* **Your objective**
The answer must consist of every line in the data that contains "ahead".

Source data
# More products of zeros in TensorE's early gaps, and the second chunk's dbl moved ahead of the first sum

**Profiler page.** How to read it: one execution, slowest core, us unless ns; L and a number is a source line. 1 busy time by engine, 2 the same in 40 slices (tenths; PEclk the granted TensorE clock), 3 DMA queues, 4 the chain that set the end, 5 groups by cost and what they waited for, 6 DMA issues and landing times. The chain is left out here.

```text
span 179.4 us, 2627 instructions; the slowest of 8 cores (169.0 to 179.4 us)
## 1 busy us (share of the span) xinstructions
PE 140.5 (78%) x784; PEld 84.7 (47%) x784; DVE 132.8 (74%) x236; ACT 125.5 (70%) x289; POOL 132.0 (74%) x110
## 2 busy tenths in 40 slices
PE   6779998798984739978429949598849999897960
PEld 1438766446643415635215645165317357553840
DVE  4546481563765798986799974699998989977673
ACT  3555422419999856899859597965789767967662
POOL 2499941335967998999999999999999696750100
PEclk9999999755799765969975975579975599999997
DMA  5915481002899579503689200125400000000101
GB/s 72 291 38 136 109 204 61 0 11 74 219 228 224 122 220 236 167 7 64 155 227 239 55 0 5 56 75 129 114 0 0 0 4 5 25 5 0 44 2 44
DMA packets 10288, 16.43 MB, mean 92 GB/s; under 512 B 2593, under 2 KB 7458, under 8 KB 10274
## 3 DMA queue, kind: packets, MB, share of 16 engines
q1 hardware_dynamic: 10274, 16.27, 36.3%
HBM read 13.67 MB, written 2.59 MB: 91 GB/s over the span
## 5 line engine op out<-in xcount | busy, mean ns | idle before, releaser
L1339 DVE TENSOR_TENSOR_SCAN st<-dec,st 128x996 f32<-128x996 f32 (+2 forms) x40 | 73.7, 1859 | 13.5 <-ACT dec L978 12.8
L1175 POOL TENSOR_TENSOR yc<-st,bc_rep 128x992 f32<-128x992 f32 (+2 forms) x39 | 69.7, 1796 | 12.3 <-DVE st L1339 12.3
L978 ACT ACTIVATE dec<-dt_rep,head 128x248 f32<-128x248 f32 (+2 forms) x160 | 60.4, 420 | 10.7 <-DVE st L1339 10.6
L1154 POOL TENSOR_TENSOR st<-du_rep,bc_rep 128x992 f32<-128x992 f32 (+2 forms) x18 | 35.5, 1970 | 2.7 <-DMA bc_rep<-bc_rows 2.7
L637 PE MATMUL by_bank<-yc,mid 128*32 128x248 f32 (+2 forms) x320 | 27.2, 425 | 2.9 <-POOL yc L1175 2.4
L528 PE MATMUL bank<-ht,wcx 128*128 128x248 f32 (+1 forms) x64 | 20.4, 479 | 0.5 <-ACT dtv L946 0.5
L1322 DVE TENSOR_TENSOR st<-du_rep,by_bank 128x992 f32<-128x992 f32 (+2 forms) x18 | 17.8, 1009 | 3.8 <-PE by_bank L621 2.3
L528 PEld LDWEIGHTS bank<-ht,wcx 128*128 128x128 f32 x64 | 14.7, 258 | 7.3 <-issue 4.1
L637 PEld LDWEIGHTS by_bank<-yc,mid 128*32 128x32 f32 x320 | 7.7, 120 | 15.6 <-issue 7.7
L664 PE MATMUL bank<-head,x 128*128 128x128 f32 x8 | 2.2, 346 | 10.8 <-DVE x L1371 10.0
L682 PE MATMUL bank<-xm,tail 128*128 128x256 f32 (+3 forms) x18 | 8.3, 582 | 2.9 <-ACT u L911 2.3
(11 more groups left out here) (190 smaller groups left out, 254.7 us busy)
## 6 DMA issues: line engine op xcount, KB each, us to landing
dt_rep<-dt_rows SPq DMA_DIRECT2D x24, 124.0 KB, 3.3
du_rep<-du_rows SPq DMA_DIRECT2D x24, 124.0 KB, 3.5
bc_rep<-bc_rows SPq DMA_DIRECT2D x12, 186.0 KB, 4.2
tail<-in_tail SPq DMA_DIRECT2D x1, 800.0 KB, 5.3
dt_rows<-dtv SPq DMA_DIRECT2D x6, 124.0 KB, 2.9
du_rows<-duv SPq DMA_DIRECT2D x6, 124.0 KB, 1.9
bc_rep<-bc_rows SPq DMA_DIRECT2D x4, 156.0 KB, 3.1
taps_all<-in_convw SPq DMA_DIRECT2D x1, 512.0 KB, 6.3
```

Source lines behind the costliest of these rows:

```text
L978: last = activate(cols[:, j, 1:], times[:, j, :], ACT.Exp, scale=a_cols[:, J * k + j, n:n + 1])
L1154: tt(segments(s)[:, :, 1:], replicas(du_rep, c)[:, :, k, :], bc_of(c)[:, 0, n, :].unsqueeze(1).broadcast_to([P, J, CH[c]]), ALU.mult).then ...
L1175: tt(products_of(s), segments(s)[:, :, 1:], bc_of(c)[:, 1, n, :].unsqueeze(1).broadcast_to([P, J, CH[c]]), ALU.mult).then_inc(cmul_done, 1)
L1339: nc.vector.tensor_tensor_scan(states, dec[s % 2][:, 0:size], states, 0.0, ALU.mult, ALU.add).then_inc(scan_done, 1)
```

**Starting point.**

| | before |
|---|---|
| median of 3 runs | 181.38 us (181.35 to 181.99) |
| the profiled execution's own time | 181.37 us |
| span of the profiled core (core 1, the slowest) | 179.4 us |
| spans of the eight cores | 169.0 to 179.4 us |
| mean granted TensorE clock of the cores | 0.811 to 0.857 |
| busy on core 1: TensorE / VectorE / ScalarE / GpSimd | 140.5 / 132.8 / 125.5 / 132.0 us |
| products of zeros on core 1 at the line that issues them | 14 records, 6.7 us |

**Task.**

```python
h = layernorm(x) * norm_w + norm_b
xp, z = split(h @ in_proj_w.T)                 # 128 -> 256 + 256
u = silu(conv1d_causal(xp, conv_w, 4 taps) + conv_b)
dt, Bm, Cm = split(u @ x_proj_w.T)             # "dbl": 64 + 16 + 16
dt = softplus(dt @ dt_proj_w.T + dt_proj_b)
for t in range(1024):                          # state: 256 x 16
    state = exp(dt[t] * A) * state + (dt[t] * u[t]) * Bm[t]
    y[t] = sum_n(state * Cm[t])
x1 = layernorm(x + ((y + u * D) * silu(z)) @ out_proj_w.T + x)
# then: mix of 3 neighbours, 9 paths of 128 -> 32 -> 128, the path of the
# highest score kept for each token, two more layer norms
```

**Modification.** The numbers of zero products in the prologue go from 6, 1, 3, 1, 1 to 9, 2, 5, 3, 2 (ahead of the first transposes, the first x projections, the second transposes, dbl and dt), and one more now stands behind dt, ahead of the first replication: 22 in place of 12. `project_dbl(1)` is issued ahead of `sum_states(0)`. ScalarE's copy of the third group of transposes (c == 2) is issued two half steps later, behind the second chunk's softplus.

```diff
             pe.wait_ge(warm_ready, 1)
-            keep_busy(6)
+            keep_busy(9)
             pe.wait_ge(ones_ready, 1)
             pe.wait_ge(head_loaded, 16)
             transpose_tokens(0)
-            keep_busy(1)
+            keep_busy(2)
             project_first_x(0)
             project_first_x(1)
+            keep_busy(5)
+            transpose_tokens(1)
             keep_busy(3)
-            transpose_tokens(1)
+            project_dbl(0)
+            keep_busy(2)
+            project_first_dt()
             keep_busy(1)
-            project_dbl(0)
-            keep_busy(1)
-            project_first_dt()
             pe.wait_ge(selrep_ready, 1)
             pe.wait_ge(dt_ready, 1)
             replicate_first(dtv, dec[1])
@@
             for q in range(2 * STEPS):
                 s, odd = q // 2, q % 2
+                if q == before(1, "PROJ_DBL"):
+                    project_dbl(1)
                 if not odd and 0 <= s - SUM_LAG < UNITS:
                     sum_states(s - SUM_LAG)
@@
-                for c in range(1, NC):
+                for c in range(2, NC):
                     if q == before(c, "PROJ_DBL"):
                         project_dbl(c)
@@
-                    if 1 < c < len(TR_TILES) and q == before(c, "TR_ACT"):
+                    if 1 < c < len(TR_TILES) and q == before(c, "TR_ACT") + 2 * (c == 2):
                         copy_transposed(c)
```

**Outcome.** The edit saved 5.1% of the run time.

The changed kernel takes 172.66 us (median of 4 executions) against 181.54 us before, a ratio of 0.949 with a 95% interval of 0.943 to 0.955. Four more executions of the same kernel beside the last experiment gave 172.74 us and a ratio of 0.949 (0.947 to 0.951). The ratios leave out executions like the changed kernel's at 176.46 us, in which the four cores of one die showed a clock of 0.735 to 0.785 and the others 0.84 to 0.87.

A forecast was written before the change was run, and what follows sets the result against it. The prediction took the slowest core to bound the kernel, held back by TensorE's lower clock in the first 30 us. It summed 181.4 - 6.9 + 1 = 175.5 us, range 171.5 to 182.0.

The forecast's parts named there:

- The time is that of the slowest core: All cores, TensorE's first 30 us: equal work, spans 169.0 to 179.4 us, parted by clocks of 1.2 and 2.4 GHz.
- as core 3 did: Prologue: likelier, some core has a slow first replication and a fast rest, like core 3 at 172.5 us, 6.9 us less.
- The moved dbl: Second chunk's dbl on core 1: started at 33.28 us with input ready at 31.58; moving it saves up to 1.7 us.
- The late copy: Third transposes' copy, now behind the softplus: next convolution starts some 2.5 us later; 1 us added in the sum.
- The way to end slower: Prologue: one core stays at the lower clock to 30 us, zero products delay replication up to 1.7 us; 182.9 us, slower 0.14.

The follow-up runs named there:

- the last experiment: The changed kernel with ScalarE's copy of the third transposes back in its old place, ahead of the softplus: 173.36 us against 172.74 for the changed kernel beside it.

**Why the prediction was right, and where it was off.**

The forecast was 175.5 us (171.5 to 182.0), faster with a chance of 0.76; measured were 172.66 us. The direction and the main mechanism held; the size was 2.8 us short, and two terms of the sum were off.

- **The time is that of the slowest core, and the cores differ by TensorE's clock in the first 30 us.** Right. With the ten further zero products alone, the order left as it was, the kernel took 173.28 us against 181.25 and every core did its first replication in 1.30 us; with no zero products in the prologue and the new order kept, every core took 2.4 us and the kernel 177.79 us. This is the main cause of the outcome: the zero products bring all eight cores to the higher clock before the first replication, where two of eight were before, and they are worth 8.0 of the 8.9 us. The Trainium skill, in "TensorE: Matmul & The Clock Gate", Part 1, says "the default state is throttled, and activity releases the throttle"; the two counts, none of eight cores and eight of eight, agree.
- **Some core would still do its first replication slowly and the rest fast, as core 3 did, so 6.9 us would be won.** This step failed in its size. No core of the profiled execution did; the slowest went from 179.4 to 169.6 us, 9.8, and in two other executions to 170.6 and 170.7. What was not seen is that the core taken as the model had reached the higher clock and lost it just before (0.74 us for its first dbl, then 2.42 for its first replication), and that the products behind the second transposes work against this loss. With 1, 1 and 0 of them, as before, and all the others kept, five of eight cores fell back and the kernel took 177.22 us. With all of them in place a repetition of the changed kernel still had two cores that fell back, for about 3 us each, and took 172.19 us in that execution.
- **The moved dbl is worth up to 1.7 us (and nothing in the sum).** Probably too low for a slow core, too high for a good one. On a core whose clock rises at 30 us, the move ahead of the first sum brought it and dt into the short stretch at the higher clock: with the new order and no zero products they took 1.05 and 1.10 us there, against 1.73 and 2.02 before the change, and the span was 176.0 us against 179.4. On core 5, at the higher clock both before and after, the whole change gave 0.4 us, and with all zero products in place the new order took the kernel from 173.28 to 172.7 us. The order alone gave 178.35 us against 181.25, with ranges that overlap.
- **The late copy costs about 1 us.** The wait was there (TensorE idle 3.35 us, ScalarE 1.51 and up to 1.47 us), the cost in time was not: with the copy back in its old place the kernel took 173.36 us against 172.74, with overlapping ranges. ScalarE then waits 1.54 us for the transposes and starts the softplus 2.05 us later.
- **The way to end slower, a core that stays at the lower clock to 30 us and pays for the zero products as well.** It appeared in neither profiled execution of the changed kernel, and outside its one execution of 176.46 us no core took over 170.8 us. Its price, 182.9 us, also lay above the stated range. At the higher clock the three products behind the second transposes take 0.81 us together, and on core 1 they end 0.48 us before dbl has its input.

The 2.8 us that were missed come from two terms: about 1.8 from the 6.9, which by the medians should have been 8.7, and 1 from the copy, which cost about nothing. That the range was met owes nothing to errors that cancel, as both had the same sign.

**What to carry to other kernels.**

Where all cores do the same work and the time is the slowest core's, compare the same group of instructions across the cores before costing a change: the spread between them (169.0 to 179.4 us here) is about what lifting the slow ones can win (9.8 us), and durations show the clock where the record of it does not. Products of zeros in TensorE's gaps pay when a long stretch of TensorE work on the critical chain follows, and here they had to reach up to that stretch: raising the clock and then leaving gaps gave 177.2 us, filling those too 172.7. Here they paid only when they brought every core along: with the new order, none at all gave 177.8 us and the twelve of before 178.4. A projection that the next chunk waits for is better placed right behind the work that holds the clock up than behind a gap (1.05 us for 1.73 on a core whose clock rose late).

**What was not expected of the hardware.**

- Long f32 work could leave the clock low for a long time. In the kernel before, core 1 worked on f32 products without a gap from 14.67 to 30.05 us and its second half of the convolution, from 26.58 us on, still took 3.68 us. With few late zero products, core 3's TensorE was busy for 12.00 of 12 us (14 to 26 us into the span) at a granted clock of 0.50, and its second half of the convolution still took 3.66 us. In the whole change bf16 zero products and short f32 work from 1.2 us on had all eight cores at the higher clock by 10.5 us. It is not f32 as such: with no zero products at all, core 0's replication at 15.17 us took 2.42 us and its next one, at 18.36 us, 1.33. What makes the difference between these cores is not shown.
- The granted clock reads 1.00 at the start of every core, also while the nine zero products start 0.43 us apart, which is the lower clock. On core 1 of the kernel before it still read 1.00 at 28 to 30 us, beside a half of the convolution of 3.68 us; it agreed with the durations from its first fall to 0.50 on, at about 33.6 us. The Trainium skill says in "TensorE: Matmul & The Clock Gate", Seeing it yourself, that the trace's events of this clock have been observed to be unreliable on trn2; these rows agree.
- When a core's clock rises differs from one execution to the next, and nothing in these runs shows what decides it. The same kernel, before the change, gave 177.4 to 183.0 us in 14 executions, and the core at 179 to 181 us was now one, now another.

* **Written response**
# More products of zeros in TensorE's early gaps, and the second chunk's dbl moved ahead of the first sum
**Modification.** The numbers of zero products in the prologue go from 6, 1, 3, 1, 1 to 9, 2, 5, 3, 2 (ahead of the first transposes, the first x projections, the second transposes, dbl and dt), and one more now stands behind dt, ahead of the first replication: 22 in place of 12. `project_dbl(1)` is issued ahead of `sum_states(0)`. ScalarE's copy of the third group of transposes (c == 2) is issued two half steps later, behind the second chunk's softplus.
- the last experiment: The changed kernel with ScalarE's copy of the third transposes back in its old place, ahead of the softplus: 173.36 us against 172.74 for the changed kernel beside it.
- **The moved dbl is worth up to 1.7 us (and nothing in the sum).** Probably too low for a slow core, too high for a good one. On a core whose clock rises at 30 us, the move ahead of the first sum brought it and dt into the short stretch at the higher clock: with the new order and no zero products they took 1.05 and 1.10 us there, against 1.73 and 2.02 before the change, and the span was 176.0 us against 179.4. On core 5, at the higher clock both before and after, the whole change gave 0.4 us, and with all zero products in place the new order took the kernel from 173.28 to 172.7 us. The order alone gave 178.35 us against 181.25, with ranges that overlap.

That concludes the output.